Usando apenas o senso comum, sem firulas jurídicas: o STF não cassa nenhum mandato parlamentar. Trata-se de um tribunal constitucional que determina como a Carta Magna deve ser entendida e aplicada. A corte suprema não executa nenhuma sentença, não tem instrumental nem poder físico para invadir a esfera do Legislativo e executar a cassação de um legislador.

De acordo com o artigo 55, um parlamentar sujeita-se a perder o mandato quando perde os direitos políticos e/ou é condenado criminalmente em sentença transitada em julgado. No parágrafo 2.º do mesmo artigo, a perda de mandato nesses casos será decidida (ênfase deste observador) pela respectiva casa legislativa, por voto secreto e maioria absoluta.

As obrigações do Judiciário e do Legislativo estão claramente definidas pela Lei Maior, não há como tergiversar: o STF julga o cidadão-legislador, pode retirar seus direitos políticos e/ou condená-lo criminalmente, mas quem dá sequência ou nega o castigo são os seus pares.

E o que acontece se a Câmara ou o Senado – seja por convicções políticas, solidariedade corporativa, omissão ou vocação suicida – não votarem ou votarem contra uma cassação decidida pela mais alta instância do Judiciário? O mundo não acaba: o que a acaba é a legalidade do sistema.
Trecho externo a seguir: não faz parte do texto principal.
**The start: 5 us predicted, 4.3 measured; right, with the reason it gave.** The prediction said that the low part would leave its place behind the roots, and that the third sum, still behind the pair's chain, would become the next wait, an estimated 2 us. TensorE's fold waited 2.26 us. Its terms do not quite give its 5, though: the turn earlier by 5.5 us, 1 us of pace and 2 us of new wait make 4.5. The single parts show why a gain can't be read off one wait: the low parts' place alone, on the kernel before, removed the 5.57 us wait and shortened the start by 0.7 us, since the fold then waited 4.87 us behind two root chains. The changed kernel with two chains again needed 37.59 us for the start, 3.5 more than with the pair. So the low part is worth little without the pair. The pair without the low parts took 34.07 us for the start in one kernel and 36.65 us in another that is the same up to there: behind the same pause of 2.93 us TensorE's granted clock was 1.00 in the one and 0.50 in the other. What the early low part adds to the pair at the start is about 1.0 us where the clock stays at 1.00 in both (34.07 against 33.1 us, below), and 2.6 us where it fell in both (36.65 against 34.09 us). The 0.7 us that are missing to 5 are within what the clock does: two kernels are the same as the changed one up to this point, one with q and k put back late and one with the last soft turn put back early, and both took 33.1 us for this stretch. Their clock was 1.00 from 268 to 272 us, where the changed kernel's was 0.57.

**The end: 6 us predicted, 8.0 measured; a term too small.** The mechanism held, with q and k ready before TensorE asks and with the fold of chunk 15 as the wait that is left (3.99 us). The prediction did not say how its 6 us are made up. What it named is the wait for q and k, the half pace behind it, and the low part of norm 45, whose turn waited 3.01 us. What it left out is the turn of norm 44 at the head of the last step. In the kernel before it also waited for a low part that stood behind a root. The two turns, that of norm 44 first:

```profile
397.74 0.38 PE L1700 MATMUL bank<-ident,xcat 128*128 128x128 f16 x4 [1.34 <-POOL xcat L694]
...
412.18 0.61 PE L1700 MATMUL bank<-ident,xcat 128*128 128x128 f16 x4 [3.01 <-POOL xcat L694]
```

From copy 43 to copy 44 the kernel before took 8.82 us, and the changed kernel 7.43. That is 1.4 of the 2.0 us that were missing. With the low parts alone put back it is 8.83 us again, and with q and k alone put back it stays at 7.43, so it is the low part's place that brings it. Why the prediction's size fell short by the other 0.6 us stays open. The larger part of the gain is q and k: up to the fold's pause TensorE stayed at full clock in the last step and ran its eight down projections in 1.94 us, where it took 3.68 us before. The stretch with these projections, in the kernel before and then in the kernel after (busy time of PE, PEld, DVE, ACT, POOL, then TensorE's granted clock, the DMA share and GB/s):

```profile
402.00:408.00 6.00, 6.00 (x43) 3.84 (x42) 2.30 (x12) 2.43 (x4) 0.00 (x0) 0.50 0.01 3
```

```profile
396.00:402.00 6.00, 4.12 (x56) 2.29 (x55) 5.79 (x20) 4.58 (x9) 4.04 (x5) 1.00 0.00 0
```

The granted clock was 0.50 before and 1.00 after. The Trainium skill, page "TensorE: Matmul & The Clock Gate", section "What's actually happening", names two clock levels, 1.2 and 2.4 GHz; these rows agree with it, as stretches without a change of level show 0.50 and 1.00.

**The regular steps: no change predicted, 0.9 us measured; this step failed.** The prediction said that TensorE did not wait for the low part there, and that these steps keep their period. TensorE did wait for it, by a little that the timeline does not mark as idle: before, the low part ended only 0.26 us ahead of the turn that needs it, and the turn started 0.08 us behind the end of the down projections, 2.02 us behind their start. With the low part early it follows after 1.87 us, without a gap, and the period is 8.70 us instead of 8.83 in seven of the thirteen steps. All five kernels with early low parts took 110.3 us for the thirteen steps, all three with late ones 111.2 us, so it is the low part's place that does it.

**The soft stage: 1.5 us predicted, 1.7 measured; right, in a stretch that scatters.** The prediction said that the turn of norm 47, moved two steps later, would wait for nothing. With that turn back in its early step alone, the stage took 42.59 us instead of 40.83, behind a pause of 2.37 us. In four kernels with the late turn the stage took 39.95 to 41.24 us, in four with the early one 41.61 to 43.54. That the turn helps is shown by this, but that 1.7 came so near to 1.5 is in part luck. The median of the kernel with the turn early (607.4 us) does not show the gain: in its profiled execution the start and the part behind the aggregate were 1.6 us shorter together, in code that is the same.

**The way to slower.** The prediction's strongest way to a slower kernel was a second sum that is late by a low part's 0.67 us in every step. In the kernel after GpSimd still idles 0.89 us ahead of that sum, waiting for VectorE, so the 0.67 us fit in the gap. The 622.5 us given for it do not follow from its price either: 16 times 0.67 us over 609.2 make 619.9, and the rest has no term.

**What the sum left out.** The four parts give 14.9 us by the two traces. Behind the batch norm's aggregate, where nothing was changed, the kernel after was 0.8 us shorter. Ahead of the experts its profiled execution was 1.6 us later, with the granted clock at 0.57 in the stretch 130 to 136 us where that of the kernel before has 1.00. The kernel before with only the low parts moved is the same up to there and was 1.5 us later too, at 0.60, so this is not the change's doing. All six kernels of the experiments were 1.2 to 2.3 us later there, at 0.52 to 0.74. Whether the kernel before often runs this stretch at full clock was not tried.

Os poderes são independentes e, ao mesmo tempo, interdependentes; a separação imaginada pelo Barão de Montesquieu em meados do século 18 está apoiada num delicado mecanismo de poder e contrapoder. A divisão compreende simultaneamente uma harmonia entre os poderes, e nesta via de duas mãos cimenta-se o Estado de Direito.

Uma casa legislativa que se recusa a cumprir sua parte no contrato político está produzindo uma ruptura institucional e será responsabilizada perante a sociedade e a história. Nesta situação, perderá as demais prerrogativas, direitos e privilégios. Dissolve-se. Hipótese impensável e possivelmente inédita no regime democrático.

É deletério e irresponsável este entrevero entre supremos magistrados e a hierarquia legislativa sobre a eventual perda de mandatos dos três deputados em vias de serem condenados na Ação Penal 470. O julgamento ainda não terminou e, neste sentido, a gripe do decano – desde que inofensiva e inconsequente – tornou-se providencial. Serve para desativar radicalismos, esfriar os ânimos e lembrar aos beligerantes excitados que o Estado de Direito é sinônimo de Império da Lei.

Alberto Dines é jornalista.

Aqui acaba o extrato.